Testicular microlithiasis in paediatric patients with Klinefelter syndrome from infancy till adolescence: early start of degenerative process in the testes—preliminary results

To present the results of testicular ultrasonography supported by clinical and hormonal aspects in paediatric patients with Klinefelter syndrome (KS). Prospective analysis of medical files of 20 patients diagnosed with KS between 2016 and 2022. Assessed data included analysis of causes of referral, ultrasound, and clinical characterisation with hormonal evaluation of serum FSH, LH, testosterone, inhibin B, and anti-Müllerian hormone. Non-mosaic Klinefelter syndrome (47, XXY) was diagnosed in 65% of cases (13/20) by the geneticist (including 7 cases prenatally), in 25% (5/20) by the endocrinologist and in 10% (2/20) by the hematologist.

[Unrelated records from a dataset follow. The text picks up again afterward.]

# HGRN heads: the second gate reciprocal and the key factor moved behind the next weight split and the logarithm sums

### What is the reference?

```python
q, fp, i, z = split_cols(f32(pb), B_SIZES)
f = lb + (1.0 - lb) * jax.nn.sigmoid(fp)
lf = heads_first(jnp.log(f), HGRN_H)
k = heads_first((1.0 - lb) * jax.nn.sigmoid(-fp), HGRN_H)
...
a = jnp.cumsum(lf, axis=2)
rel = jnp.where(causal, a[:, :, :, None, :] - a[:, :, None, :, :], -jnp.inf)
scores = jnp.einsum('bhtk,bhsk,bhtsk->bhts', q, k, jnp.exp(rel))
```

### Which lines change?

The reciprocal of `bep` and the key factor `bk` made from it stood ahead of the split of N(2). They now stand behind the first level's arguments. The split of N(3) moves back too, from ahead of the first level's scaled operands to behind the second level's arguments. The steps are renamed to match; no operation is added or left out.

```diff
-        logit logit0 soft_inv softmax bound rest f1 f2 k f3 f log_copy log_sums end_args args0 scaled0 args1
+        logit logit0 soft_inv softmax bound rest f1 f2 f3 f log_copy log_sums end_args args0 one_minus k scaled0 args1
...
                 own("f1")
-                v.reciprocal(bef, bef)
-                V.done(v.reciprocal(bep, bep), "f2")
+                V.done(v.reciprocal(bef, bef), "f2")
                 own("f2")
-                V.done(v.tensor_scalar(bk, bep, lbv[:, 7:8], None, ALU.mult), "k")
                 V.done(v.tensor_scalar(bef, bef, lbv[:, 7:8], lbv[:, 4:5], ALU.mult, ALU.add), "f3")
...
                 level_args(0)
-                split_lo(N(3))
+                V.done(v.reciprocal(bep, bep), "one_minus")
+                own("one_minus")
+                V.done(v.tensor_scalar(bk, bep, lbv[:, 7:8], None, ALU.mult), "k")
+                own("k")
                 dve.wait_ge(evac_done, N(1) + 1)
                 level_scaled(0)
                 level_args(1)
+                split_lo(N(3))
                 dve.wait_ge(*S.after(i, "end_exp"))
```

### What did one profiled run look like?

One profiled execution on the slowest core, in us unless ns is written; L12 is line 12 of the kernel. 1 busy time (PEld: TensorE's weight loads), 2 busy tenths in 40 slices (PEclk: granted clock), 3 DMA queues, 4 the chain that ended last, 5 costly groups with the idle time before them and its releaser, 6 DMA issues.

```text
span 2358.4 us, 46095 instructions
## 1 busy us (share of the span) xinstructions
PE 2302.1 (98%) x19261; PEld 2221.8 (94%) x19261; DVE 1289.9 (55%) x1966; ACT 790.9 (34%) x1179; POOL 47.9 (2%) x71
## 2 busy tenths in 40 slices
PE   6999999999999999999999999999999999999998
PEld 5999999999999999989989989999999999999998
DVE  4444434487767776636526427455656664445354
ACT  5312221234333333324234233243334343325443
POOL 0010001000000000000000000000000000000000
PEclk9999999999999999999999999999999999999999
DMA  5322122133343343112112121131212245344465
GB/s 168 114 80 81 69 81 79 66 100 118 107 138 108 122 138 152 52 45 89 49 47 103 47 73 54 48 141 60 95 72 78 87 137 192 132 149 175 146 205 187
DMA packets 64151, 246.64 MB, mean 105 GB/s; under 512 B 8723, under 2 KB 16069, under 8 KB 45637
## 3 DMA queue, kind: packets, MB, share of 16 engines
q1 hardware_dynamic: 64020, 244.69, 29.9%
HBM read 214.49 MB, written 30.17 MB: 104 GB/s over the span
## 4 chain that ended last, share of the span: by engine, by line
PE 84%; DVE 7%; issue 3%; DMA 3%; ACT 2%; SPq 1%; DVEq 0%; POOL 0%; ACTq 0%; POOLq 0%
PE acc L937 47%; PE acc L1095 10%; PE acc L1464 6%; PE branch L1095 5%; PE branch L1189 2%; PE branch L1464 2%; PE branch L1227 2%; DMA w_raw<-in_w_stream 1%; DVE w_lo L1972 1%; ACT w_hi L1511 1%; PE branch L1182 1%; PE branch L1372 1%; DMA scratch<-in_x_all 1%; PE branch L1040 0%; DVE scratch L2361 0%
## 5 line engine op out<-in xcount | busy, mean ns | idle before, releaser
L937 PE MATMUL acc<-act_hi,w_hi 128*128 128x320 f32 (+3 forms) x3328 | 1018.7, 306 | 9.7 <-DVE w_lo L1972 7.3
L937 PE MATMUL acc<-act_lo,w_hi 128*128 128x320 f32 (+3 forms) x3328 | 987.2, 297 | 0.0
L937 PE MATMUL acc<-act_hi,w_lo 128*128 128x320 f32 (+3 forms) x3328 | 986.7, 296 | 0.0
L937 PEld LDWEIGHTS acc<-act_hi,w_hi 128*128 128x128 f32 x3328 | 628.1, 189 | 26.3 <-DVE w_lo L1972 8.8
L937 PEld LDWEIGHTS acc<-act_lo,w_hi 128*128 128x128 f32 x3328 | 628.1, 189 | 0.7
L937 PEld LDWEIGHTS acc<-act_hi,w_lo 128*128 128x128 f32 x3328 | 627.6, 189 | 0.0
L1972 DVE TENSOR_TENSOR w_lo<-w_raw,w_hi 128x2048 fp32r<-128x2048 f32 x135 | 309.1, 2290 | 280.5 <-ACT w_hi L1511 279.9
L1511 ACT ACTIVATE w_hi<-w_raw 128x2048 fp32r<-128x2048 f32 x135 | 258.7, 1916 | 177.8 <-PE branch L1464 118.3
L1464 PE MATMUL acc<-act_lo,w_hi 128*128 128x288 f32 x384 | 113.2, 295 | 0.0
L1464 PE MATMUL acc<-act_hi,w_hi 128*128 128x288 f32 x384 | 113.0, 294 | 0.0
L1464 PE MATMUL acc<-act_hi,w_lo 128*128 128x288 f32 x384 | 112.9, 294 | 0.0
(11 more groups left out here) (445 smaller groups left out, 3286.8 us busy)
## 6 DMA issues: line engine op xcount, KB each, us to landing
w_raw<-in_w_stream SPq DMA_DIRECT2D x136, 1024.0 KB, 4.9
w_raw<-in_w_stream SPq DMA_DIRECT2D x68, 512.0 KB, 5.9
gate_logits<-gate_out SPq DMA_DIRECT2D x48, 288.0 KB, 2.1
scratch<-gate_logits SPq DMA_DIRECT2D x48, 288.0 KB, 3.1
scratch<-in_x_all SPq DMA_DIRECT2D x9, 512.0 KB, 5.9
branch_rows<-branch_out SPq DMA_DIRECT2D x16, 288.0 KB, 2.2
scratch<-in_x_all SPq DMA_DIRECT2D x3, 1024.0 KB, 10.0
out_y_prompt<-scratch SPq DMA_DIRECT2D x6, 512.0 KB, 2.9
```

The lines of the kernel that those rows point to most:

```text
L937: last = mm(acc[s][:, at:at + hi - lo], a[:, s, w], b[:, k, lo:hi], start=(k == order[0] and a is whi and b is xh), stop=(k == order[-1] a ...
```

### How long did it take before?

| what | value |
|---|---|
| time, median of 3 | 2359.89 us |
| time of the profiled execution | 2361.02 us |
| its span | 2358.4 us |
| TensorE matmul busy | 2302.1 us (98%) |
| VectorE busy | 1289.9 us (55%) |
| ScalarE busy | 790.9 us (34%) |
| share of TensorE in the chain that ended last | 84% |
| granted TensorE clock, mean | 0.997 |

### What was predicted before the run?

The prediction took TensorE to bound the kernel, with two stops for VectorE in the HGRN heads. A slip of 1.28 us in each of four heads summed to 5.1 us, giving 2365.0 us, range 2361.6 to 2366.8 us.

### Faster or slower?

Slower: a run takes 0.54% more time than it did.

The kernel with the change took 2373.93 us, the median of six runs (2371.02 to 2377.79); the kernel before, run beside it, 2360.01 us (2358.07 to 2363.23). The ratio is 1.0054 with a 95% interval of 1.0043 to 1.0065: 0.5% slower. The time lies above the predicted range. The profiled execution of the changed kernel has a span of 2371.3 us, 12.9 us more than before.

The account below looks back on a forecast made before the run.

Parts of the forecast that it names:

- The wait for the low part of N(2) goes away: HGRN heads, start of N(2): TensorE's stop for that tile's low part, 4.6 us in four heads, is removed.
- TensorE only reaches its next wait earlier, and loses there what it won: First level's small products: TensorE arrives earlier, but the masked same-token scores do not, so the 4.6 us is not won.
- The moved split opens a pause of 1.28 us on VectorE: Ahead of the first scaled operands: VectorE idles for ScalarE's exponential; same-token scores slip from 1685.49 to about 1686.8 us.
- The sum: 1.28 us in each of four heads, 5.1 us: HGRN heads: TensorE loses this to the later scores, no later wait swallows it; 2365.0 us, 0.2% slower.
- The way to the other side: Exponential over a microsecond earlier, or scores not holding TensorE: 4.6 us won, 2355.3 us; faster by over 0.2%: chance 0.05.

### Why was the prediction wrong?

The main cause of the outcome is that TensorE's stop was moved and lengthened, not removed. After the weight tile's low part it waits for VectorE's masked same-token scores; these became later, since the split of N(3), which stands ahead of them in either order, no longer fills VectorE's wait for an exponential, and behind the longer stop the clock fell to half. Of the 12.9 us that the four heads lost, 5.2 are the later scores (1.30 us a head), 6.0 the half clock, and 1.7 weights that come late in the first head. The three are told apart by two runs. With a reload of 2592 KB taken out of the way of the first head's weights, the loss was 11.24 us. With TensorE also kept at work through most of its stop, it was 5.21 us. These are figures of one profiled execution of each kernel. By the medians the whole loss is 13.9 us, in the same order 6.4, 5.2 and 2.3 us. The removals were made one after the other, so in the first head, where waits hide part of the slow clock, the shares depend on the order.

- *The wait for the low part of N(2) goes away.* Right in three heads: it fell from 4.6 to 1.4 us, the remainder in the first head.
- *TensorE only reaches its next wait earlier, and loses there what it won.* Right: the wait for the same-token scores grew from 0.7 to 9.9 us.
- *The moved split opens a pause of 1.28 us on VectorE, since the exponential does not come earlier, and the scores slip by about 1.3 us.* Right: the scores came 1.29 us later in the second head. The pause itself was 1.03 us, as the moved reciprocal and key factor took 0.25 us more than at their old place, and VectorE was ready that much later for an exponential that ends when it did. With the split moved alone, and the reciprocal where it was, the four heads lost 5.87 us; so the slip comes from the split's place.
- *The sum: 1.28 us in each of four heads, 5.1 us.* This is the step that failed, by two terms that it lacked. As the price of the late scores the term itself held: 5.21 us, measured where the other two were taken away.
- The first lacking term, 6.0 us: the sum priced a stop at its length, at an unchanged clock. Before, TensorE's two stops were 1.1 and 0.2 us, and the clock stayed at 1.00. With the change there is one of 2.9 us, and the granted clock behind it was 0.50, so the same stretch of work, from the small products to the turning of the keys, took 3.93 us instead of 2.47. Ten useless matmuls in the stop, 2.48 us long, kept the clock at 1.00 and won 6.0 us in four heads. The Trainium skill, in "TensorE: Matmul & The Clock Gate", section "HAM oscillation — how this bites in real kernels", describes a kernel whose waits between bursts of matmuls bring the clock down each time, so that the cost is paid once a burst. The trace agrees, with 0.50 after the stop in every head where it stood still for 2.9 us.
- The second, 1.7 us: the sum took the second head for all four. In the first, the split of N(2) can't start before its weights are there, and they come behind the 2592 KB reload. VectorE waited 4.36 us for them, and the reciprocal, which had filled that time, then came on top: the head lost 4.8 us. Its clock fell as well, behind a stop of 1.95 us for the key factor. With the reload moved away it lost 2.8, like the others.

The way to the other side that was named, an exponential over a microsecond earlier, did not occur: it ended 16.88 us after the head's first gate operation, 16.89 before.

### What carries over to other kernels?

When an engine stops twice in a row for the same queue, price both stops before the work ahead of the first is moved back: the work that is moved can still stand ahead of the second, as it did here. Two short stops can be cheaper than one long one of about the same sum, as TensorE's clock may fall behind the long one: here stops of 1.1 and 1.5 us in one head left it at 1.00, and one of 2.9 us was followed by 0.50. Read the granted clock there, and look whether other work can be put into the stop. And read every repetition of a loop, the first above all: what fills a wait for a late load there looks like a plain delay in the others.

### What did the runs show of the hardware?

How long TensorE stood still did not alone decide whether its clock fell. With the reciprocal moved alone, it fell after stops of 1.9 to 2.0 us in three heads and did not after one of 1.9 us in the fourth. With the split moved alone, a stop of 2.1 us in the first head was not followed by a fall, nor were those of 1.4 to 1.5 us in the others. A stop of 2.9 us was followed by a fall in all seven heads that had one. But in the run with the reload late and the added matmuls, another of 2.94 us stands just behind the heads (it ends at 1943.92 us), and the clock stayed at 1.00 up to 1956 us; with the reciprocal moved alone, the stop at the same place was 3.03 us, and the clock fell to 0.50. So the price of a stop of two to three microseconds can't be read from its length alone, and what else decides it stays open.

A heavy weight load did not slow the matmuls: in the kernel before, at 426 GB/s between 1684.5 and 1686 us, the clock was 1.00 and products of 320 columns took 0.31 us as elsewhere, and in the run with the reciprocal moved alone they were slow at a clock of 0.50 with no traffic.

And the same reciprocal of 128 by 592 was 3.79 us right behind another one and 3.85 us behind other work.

Ultrasound assessment revealed bilateral testicular microlithiasis (TM) in all patients. The youngest KS patient with TM was 3 months old. TM patterns have not changed during follow-ups of up to 6 years in any of the patients. In all KS patients markedly reduced echogenicity and in pubertal KS patients, also irregular echostructure of the testes was observed. The hormonal patterns observed in the study group were typical for those already described in KS. Sertoli and Leydig cell function was intact in prepubertal patients and deteriorated after the start of puberty. Conclusion: Although the degenerative process in the testicular tissue starts very early in the testes in KS and is reflected in morphological changes seen in ultrasonography, Sertoli and Leydig cell hormonal function is normal in prepubertal KS patients.